Fexco lands £50m from First Data investment
One of the world's largest e-commerce and payment services companies has bought 25 per cent of Fexco in a deal estimated to be worth £50 million (€63.4 million).
Under the deal with First Data Corporation, which will be completed in January, existing shareholders will dilute their holdings by 25 per cent. Mr Brian McCarthy, chairman of Fexco, will no longer be the controlling shareholder of the company.
The 3 per cent share of the company held by staff will not be diluted.
Fexco is one of the State's largest financial services companies, employing more than 800 people at corporate headquarters in Killorglin, Co Kerry.
The company provides a range of services, including multi-currency credit card processing, tax reclaim, international payments, tourism services, prize bond management and stockbroking.
Fexco has been a partner with First Data in Europe since 1994 through the provision of Western Union services in several European markets. The alliance with First Data will create further jobs within Fexco's Kerry operations in the coming year. Expansion is taking place in a new centre in Caherciveen, where up to 100 people could be employed. First Data's principal business areas are payment instruments (mainly the global Western Union network), card issuer services and merchant processor services. The company is listed on the New York Stock Exchange.

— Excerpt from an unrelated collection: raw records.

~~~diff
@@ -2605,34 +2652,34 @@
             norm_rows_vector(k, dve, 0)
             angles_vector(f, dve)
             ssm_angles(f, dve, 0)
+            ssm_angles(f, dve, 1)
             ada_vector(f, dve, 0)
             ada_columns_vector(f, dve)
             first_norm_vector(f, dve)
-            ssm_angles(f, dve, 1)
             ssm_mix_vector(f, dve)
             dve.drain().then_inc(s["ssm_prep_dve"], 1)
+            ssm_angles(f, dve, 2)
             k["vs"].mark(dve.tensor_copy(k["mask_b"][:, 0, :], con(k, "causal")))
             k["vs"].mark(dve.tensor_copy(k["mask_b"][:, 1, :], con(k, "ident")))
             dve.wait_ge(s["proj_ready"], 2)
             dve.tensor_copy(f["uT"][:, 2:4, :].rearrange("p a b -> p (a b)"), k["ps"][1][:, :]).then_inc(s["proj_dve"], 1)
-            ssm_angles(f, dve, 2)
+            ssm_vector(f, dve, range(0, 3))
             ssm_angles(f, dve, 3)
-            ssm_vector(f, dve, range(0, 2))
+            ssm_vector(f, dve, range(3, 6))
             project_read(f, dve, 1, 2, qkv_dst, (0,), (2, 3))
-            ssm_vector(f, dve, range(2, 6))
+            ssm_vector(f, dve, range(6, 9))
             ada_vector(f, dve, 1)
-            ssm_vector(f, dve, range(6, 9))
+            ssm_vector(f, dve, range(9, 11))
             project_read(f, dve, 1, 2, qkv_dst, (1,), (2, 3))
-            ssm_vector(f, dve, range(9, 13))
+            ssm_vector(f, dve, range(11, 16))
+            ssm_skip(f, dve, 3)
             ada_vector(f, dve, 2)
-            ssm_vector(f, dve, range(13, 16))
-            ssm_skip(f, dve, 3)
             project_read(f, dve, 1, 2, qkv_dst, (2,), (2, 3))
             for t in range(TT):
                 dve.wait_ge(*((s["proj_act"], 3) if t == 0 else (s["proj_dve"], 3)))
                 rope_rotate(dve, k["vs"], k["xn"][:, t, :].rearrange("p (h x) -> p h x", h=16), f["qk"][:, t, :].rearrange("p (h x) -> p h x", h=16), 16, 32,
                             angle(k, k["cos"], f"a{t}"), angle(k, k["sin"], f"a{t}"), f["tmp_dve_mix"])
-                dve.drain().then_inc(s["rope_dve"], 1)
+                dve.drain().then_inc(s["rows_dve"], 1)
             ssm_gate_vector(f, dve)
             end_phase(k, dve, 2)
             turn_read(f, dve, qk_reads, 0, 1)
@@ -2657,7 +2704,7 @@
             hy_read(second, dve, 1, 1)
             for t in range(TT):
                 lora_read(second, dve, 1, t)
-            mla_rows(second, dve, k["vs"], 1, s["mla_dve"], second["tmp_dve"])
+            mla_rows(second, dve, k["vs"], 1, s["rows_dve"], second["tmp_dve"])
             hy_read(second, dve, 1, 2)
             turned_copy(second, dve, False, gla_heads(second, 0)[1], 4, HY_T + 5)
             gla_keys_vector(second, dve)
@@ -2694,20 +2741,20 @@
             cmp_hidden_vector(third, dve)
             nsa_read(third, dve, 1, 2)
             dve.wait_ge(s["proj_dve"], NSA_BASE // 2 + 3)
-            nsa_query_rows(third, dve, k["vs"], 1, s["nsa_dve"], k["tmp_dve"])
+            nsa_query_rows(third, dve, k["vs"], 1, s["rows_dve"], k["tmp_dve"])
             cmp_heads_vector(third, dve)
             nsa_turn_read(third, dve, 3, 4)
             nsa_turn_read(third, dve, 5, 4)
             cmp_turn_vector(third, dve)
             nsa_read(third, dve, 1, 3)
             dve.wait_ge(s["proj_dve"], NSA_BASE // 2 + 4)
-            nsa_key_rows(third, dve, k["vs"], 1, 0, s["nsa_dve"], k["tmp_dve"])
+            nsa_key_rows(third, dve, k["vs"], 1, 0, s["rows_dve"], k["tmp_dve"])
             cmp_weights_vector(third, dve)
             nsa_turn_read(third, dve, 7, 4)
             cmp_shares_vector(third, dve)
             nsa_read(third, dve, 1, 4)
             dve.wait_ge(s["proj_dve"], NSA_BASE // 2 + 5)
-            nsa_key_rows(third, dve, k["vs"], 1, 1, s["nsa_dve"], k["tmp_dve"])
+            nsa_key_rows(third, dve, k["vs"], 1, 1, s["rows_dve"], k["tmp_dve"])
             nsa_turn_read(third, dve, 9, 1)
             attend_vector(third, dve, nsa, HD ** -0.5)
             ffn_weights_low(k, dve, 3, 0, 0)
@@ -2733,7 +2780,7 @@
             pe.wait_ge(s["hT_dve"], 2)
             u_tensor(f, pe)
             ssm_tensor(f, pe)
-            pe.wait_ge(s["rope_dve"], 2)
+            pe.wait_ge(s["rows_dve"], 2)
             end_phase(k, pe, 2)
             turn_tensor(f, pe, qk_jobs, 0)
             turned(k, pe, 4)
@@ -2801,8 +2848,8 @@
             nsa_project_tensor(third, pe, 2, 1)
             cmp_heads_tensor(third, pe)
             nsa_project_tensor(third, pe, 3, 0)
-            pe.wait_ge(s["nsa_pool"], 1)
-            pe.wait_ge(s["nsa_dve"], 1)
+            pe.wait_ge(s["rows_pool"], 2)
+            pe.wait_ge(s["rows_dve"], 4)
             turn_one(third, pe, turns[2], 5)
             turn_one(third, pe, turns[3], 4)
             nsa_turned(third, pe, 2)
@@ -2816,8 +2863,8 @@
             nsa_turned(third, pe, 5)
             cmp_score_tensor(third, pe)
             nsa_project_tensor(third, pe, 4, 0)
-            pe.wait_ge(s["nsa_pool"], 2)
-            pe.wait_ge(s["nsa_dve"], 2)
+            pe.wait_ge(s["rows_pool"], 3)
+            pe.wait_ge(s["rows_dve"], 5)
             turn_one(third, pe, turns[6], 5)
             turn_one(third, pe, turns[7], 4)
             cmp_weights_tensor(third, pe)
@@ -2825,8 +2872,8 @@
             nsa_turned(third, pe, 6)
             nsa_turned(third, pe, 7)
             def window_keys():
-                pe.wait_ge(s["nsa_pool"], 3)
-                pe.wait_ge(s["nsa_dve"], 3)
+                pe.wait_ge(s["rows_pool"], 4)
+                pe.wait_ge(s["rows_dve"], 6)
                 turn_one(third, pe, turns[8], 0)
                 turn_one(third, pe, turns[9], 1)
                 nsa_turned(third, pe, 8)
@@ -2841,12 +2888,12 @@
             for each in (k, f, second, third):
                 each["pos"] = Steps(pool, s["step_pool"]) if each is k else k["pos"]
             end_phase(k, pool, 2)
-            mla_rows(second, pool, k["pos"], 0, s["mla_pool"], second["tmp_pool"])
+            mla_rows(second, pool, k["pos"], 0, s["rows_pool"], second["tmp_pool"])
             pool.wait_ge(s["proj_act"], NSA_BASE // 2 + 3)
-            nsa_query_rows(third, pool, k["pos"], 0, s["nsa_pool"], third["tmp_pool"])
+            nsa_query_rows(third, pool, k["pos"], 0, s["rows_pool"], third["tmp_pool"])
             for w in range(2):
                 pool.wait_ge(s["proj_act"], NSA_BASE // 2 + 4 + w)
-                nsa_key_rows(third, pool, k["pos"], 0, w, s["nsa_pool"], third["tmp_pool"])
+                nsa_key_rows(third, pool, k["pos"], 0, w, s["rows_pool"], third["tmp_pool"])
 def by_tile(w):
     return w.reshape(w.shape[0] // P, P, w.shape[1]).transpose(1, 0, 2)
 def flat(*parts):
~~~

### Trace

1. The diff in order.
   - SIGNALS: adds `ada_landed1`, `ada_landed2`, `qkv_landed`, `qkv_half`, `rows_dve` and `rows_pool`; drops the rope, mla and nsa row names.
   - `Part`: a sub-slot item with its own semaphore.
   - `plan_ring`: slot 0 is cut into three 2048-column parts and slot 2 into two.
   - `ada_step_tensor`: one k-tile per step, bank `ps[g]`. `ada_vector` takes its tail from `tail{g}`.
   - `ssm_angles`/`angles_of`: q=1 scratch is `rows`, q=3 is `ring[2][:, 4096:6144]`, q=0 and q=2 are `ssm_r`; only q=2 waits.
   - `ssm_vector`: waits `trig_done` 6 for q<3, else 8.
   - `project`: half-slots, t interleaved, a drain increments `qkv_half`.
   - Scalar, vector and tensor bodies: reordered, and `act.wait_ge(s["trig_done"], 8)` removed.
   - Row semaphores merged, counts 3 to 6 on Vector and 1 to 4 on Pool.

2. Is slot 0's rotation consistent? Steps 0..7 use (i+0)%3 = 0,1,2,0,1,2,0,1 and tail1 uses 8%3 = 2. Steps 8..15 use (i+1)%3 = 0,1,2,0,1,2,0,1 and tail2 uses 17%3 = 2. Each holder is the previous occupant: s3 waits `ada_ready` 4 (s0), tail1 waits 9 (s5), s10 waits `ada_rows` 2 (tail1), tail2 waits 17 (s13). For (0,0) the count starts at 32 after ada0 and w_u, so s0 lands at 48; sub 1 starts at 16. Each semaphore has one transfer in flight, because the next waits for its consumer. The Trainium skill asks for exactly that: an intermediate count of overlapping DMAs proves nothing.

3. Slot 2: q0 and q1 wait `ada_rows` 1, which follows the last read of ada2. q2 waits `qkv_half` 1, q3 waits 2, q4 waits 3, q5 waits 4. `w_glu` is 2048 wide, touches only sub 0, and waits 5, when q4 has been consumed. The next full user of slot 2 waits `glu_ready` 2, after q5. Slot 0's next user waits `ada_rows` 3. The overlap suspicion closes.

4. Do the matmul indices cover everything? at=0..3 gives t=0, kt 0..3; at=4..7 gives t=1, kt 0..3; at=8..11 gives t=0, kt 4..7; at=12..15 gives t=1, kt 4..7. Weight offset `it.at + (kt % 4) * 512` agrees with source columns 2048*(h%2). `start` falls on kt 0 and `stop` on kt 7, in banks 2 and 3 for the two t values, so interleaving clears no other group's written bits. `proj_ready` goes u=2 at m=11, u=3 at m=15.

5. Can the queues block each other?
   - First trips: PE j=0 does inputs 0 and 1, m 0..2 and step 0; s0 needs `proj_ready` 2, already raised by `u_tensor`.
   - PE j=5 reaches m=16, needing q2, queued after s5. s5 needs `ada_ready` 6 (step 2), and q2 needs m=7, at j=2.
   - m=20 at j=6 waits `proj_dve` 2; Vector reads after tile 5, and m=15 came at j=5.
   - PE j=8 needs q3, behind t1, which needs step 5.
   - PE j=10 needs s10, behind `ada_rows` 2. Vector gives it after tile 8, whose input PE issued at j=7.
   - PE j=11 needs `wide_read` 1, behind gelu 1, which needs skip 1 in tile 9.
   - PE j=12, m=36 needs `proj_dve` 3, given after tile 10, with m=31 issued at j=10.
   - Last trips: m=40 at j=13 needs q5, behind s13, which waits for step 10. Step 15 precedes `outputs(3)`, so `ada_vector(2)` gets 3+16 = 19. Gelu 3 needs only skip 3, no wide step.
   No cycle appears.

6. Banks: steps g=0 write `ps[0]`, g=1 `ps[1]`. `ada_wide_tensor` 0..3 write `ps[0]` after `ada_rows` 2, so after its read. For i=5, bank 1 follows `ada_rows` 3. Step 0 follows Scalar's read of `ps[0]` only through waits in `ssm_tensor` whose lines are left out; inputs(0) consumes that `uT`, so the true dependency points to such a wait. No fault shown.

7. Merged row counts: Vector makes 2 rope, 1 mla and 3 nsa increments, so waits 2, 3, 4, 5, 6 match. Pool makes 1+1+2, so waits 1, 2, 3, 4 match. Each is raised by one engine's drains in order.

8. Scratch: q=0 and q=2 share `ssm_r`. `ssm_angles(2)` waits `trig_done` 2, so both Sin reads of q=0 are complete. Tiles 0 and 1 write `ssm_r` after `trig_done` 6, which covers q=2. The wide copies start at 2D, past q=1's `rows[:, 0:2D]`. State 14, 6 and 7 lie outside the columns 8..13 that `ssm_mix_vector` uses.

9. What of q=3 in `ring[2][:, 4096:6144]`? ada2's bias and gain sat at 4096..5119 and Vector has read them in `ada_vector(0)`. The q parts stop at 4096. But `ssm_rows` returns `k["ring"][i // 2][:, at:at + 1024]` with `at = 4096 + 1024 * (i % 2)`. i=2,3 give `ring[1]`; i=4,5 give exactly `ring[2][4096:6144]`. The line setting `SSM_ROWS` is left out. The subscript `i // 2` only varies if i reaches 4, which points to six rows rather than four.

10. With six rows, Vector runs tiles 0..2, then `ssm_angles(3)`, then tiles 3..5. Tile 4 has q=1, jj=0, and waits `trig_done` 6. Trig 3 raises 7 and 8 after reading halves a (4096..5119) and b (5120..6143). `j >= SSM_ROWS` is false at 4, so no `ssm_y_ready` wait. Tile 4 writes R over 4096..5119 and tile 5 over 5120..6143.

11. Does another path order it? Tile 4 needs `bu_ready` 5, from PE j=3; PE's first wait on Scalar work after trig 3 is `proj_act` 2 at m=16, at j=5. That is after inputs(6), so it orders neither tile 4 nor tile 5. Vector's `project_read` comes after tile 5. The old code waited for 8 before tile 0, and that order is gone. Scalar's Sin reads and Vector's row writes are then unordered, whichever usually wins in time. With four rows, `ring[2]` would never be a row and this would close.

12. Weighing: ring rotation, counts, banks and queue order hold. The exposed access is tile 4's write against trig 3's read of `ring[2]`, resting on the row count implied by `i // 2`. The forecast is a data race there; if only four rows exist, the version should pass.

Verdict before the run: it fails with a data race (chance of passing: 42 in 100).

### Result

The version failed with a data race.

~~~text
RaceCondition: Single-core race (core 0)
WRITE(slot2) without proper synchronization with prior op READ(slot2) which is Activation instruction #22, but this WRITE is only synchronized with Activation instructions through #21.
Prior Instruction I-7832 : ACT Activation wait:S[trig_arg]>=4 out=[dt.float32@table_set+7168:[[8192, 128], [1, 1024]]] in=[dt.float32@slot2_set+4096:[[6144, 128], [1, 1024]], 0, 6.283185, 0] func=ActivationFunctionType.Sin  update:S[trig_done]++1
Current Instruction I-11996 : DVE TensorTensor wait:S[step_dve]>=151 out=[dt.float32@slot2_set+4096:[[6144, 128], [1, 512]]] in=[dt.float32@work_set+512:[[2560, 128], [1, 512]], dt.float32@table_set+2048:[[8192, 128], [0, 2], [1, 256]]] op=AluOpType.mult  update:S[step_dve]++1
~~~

The alliance with First Data will enable Fexco to access new merchant and bank customers through First Data's global distribution system, which includes 1,400 financial institution clients and 2 million merchant locations. Fexco employees holding shares under the company's approved profit sharing scheme will benefit directly from the First Data investment.
The First Data deal comes after a difficult spell for Fexco over the past 15 months. The company was subject to three investigations earlier this year, following allegations made by a former employee at an Employment Appeals Tribunal hearing.
The firm was accused of issuing bogus invoices when claiming Enterprise Ireland grants and of making false returns to the Central Bank.
A spokeswoman for the company said there were no outstanding matters with the Revenue Commissioners or with Enterprise Ireland. At the beginning of 2000, Fexco's stockbroking operation had to close to new business indefinitely to allow systems and staff numbers to be upgraded to handle the volume of business the firm had taken on.